Having experienced loss recently and also sharing similar conversations with my kids, I’m with you. Simplicity and honesty are always the best. What you want to avoid to being too complex. THAT will create a memory that will last into adulthood.
And it would probably be the intro to the book he’ll eventually write.
This post really hit home Brad. I’ve got two little boys, 4 and 18 months. My mom is battling cancer but no one figures she has too long left. I’ve already thought about it, but reading this made me all the more aware I’m going to have to tell my boy sometime in the near future that his Gramma died. I hope my boy is as strong for me as your’s was for you. Thank you for taking the time to write and share this with us.

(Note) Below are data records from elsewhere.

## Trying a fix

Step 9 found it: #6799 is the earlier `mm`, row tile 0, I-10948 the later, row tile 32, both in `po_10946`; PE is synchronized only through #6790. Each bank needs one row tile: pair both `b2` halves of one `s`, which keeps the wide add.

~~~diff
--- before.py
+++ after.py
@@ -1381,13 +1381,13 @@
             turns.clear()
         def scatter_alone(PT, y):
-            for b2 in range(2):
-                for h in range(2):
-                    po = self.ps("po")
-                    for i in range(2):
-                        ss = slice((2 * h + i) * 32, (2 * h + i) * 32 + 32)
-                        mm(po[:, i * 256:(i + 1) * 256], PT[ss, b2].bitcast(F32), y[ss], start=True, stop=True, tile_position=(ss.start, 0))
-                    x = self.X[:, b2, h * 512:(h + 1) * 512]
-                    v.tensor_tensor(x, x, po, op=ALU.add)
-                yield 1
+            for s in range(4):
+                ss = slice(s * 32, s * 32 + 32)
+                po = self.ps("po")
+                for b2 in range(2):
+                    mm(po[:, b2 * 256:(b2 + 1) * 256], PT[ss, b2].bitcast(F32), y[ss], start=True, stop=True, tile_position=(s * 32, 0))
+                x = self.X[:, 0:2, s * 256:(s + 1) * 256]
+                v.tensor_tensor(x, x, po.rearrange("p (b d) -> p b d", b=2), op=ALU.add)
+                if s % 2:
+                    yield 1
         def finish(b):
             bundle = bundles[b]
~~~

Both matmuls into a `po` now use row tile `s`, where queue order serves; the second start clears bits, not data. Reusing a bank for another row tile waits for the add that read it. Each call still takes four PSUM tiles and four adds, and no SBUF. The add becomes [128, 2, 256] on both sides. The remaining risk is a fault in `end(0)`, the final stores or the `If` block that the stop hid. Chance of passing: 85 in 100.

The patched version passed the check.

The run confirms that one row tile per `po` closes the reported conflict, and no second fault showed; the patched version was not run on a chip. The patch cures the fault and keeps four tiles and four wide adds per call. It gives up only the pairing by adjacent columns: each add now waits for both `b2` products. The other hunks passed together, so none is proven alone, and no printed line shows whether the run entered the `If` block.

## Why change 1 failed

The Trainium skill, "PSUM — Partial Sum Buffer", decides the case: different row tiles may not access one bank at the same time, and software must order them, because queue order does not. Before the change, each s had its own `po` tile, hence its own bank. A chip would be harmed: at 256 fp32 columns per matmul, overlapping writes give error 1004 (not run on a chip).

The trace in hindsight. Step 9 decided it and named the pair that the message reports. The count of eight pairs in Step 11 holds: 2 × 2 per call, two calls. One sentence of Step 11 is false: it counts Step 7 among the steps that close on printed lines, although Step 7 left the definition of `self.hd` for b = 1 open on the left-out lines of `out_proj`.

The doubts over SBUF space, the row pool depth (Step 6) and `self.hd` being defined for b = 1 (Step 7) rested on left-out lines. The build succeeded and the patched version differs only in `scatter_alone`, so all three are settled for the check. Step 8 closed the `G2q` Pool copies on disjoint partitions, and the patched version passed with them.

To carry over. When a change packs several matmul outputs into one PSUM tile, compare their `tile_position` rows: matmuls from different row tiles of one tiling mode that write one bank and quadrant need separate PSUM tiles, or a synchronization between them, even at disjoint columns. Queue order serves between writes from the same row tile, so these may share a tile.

Lost a good uncle this year. My thoughts are with you. And good post.
Well handled, my friend. I can only hope to raise my girl to be so mature as D. So sorry for your loss- made me painfully aware of that same conversation I will be having some day, too. Pic at the end really hit home, brought me a smile and a tear at the same time.
Beautiful story Brad. I think you handled it very well. I only met your grandfather one or two times, but after putting the proshow together a few years ago I felt I knew him quite well. He was a strong, loving man. Built of fiber that every man should be. I know he will be missed by all who knew him, especially your mom.
Your dad said he was a rock for everyone, and I believe that completely. I will keep you all in my thoughts and prayers.
Made me cry – feel your loss, and the burden of having to help your son understand reality. Good man.
Very sorry for your loss, friend. Just a wonderful, moving post — indeed, was moved even when telling Vera about it later. And just an awesome smile, too.
As we all eventually figure out, they stay with us. In our memories, and in words and pictures like these, they live on.
Hey – can I buy you a drink when next we meet?
Someday #1 son will thank you for your honesty and for allowing him to learn how to process his feelings in such a gentle, loving way.
I’m really sorry for your family’s loss.